Het gecombineerde marktaandeel van de partijen voor pectine is niet hoger dan 25 %, zowel wereldwijd als binnen de EER, met slechts een zeer beperkte stijging. De positie van de marktleider, CP Kelco en de huidige nummer 2 (Danisco) komen door de concentratie niet in het gedrang. Deze beoordeling moet niet worden gewijzigd wanneer met alternatieve markten (bijvoorbeeld wereldwijde markten, markten voor appel- of citruspectine of markten op basis van het percentage methoxy) zou worden rekening gehouden, omdat de positie van Cargill op deze markten zelfs nog zwakker zou zijn.

5.   Verticale effecten (ruwe zaadolie)

(32)

Hoewel op basis van een hypothetische definitie van een upstream-markt voor ruwe zaadolie in de EER, de voorgenomen transactie technisch gezien verticale effecten op de markt zal veroorzaken, geeft zij geen aanleiding tot enige verticale concurrentiebezwaren, hoofdzakelijk omdat DFI en Cargill gebruiksklare, vloeibare niet genetisch gemodificeerde lecithine van derde partijen afnemen en geen niet genetisch gemodificeerde grondstoffen van hun eigen productie gebruiken om niet genetisch gemodificeerde lecithine te produceren.

VII.   CONCLUSIE

(33)

In de beschikking wordt derhalve geconcludeerd dat de voorgenomen concentratie niet tot gevolg zal hebben dat de daadwerkelijke mededinging op de gemeenschappelijke markt of op een wezenlijk deel daarvan op significante wijze wordt belemmerd.

(34)

Bijgevolg wordt de concentratie verenigbaar verklaard met de gemeenschappelijke markt en de EER-overeenkomst, overeenkomstig artikel 2, lid 2, en artikel 8, lid 1, van de concentratieverordening en artikel 57 van de EER-overeenkomst.
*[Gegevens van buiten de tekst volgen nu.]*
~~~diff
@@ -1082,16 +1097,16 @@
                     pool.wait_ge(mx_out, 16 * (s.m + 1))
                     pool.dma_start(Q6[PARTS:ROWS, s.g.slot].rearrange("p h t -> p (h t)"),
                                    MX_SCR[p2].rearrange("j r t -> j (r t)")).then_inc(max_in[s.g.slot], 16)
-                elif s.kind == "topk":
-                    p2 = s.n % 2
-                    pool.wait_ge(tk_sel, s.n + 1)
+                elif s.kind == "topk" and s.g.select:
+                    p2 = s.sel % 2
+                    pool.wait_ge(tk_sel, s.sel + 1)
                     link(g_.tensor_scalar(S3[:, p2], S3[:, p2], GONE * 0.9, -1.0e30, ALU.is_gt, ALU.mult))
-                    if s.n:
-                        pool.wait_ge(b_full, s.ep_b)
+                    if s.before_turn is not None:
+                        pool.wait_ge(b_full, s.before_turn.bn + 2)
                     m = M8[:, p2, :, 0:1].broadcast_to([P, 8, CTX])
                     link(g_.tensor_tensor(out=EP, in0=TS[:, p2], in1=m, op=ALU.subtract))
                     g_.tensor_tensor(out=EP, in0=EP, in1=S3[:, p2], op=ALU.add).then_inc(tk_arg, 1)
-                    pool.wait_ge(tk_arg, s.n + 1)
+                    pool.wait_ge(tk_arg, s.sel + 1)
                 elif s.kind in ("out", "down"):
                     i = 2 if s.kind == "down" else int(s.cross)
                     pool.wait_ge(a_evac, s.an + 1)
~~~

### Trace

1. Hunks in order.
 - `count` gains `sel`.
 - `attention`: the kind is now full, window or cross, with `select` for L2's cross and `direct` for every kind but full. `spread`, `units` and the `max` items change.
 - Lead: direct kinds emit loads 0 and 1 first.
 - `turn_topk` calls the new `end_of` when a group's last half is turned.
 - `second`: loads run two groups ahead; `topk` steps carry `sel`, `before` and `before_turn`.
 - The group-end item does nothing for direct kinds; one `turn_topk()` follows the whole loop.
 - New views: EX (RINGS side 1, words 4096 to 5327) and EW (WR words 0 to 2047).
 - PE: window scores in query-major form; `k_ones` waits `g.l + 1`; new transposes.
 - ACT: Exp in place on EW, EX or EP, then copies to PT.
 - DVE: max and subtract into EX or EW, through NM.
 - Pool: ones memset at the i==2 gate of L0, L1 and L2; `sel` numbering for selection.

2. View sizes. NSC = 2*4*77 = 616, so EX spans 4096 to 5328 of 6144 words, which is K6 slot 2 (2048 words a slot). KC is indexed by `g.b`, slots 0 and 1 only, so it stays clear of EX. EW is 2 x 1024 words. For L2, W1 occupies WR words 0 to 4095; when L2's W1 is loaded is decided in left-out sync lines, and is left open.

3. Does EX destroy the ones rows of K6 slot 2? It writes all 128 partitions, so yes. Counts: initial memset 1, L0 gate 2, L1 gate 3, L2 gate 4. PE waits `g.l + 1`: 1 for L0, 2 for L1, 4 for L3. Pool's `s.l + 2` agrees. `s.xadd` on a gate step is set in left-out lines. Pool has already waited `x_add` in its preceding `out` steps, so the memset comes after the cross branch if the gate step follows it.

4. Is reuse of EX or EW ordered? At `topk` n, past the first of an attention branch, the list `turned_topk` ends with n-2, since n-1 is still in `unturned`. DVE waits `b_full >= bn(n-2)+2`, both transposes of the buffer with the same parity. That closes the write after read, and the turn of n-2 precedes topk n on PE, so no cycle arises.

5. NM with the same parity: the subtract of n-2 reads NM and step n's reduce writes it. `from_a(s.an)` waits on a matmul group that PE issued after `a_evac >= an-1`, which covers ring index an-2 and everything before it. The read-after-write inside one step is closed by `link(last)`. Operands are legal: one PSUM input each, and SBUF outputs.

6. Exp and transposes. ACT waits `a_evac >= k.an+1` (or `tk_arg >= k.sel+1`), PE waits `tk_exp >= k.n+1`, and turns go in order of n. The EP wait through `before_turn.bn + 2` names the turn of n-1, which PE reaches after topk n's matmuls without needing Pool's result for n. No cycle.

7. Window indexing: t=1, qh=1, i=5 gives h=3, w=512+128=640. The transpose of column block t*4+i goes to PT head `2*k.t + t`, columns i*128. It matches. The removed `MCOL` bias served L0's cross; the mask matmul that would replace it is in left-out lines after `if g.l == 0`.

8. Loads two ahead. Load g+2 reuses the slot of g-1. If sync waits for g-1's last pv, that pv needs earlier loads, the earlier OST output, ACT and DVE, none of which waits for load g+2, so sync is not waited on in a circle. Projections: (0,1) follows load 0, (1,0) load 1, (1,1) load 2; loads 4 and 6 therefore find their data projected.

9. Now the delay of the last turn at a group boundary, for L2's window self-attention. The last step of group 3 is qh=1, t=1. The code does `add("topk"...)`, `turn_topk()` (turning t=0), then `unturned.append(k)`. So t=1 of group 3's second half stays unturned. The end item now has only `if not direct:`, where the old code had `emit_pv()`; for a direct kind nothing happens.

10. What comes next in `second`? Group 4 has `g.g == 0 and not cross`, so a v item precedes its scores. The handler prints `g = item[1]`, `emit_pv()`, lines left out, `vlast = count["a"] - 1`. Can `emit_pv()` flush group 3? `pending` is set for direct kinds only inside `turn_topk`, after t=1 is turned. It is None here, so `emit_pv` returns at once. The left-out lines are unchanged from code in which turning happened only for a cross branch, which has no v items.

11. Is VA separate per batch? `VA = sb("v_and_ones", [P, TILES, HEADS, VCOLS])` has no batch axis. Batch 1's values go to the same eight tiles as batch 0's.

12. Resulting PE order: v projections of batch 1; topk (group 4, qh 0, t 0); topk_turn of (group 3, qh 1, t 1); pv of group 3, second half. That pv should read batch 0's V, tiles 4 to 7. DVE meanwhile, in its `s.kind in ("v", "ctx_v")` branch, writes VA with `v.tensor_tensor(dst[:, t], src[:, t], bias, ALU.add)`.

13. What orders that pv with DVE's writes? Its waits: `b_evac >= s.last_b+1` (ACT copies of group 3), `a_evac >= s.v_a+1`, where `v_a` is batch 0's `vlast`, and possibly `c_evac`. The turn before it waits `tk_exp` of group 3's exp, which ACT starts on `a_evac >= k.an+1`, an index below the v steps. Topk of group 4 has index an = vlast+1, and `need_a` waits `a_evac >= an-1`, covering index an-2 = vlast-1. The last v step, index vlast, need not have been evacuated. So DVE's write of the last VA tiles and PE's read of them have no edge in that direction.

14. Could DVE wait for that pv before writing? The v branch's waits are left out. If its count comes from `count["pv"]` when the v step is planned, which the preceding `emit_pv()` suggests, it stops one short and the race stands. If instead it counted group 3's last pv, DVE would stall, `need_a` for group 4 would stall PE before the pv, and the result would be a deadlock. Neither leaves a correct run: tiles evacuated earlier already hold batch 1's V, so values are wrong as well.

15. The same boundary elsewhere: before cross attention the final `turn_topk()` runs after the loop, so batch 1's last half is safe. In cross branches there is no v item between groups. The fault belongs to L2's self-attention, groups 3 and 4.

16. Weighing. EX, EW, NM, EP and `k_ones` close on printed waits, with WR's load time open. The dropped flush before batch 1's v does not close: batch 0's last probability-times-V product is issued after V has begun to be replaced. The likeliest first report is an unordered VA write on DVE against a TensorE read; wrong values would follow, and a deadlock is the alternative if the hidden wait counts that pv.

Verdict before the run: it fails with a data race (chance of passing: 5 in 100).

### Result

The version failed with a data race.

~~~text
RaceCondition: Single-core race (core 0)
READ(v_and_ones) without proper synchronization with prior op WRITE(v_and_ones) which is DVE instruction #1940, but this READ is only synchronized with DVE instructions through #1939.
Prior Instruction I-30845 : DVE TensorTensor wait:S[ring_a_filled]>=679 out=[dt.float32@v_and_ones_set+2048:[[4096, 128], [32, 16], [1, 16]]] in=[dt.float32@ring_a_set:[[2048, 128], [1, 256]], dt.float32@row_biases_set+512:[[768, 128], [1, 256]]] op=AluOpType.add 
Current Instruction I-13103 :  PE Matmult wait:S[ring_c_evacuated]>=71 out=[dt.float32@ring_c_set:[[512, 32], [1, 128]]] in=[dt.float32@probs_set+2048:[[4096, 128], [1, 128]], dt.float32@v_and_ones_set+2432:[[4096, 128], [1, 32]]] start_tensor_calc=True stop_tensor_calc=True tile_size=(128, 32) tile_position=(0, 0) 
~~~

(1)  PB L 24 van 29.1.2004, blz. 1.

(2)  Verordening (EG) nr. 1829/2003 van het Europees Parlement en de Raad van 22 september 2003 inzake genetisch gemodificeerde levensmiddelen en diervoeders (PB L 268 van 18.10.2003, blz. 1) en Verordening (EG) nr. 1830/2003 van het Europees Parlement en de Raad van 22 september 2003 betreffende de traceerbaarheid en etikettering van genetisch gemodificeerde organismen en de traceerbaarheid van met genetisch gemodificeerde organismen geproduceerde levensmiddelen en diervoeders en tot wijziging van Richtlijn 2001/18/EG (PB L 268 van 18.10.2003, blz. 24).

(3)  Daarnaast zijn er nog enkele gewijzigde/op de klant afgestemde „speciale lecithines”, die evenwel slechts een verwaarloosbaar deel van de markt innemen.